GPT 4.5 & Claude 3.7 Cost/Benefit in Cursor

Hey all,

I want to track on something important and dive a bit deep on the details. Let’s start with a $2 response.

I mean $4

Well geez, my mistake. Why was I asking 4.5 to help structure a complex logical setup with oklch color and style swapping in Tailwind? Yes, that’s right, because I knew it would trigger a $4 opportunity for me to complain about the current handling of ChatGPT 4.5 by Cursor.

First, let me segue over to my last Reddit response to the v3.7 row happening around Cursor and Claude in Reddit:

3.7 is a comprehensive thinker and Cursor is a miser when it comes to context management. Every single one of my problems this week has been due to Cursor cutting off context to 3.7, which results in 3.7 making faulty assumptions about an API version that it would have recalled on it’s own under normal circumstances.

Cursor’s internal LLM just isn’t great at summarizing what is important.

All the proof you need exists in two places

  1. Click the LLM summary when running a commit message
  2. Click the “summarize and start new chat” button below the composer

In both cases you’ll see how shockingly over-briefed it is.

Your 3.7’s context is running on a version of that engine and trying to make comprehensive changes based on a lobotomized memory.

This is going to be a problem. The new models utilize expensive “thinking” tokens and really carefully manage their internal context to arrive at the best answer. Cursor, in order to make a profit (this is a normal motivation for a business) manages context so aggressively that what we end up with is a genius-level AI with the short term memory of a goldfish. I can’t even get the AI to stay on Style Dictionary v4 for more than 5-6 responses without manually reminding it to do so because even when I add documents to “context” in cursor the AI doesn’t see them after the initial post.

The result is that these comprehensive thinking models are capable of making deep and impactful code changes based on very little insight as to what has gone on beyond the last 5 minutes of exchange and, unlike a classic IDE, there isn’t a broad understanding of the codebase at play with a focus on logical and type safety.

Segue back to ChatGPT 4.5 now.

v4.5 is an incredibly slick programmer. It has a strong understanding of syntax, context, and purpose. As always it’s less creative than Claude and can take prompts in an extremely literal way, so it’s not great for exploratory code, but it’s a wizard at production once you have a handle on how you want something written. v4.5, it turns out, is a power user’s dream model… but it costs “200 cents” per run in Cursor.

Fine.

Effectiveness isn’t always measured in speed, it’s measured in a system’s ability to do things correctly. With 4.5 at the helm I know that I’m going to save myself a TON of debugging time.

Except that in Cursor we have two major things working against the new model:

  1. Limited context means that it can’t manage it’s own context, which works against the grain of the model’s purpose & training (everything it gets is prompting it for the first time with a summary, which is hard to think deeply on)
  2. The inability to perform deep thought on an ongoing context means ChatGPT has an extremely low bias for action in Cursor (ever told v4 or o3-mini to apply edits 4-6 times in a row, given up, and asked Claude to do it instead?).
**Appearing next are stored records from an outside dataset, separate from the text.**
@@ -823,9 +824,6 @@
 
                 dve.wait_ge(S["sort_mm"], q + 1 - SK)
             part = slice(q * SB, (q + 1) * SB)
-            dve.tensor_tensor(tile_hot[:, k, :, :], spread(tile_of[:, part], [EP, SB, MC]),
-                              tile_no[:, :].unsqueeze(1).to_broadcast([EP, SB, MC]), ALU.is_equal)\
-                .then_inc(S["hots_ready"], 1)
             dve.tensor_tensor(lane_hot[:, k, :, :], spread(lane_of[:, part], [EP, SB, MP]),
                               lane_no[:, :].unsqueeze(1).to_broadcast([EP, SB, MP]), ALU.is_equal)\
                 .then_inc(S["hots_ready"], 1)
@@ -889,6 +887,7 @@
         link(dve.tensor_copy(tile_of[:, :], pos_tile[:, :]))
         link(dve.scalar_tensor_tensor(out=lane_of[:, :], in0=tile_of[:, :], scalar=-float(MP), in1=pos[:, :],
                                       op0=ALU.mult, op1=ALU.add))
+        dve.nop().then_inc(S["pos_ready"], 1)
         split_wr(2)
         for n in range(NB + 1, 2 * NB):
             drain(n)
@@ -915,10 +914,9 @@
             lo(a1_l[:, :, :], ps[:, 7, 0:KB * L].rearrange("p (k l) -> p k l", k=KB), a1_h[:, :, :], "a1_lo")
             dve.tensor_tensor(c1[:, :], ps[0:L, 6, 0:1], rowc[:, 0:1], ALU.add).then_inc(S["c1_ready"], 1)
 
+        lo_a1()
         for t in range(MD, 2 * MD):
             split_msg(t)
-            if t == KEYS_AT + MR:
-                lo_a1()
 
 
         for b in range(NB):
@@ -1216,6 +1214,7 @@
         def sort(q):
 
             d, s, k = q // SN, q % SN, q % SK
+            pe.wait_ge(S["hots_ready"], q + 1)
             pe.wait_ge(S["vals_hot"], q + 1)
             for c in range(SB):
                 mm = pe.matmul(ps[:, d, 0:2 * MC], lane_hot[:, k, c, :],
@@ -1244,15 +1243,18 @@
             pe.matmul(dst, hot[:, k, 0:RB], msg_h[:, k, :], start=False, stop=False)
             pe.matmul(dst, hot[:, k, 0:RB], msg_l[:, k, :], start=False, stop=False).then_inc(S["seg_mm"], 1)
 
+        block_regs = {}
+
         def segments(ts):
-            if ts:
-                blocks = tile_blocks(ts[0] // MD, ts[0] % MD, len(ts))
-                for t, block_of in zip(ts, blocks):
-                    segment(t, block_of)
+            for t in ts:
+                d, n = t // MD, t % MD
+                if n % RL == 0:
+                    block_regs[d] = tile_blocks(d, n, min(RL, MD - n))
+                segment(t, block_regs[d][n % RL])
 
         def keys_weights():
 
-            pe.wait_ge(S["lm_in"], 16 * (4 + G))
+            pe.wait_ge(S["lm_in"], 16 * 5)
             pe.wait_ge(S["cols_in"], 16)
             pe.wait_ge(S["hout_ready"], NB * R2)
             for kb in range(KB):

This means $2-$8 can be spent on ChatGPT 4.5 with little more to show for it than what you saw in my opening examples.

So, @danperks & Cursor… I know I’m interpreting the model here and I don’t actually have purview into what you’re doing with the internal LLM… but all evidence points to the fact that managing a thinking model’s context the way you’ve managed the older models is working against your and our best interests. You’re going to need a new approach, even if it’s a more expensive one.

19 Likes

4,5 preview is not included in fast requests?

1 Like

That mirrors my experience with the 3.7-thinking model.

You would expect new models to offer an improved overall experience in Cursor. Yet after only a few responses, the system deviates from my initial instructions, making changes it shouldn’t. This makes it frustrating to use. It’s like taking two steps forward and one back…

If unlucky, it already fails right from the start, altering complex things it doesn’t understand (this might very well be due to a lack of context).

Hey, thanks for the detailed feedback here!

You are right in that these newer, more creative models, work in a different way to the traditional models that have been available in Cursor for a while.

We have a chunk of the team already working on “un-nerfing” Claude 3.7, so that Cursor allows it to work to it’s full potential. We will likely have more to announce on this very soon, and improvements to come to Cursor to align with this shift in behavior.

For now, Claude 3.7 is best for fast development in simpler projects, where the complexity is low and Claude 3.7 can move fast without breaking too much. For more precise edits, we still recommend Claude 3.5 as the best model for large and complex codebases.

Rest assured that we are working hard on this to achieve the full potential of Claude 3.7, and to keep an eye here on the forums and on X for any upcoming changes we will announce!

7 Likes

Hey Dan, we’re back to this


where I get charged $2 for a non-agentic process.

This morning, 4.5 would have run the tokens script, evaluated the result, and worked for upwards of 5 minutes before hitting your 25 tool limit and likely would have finished before that.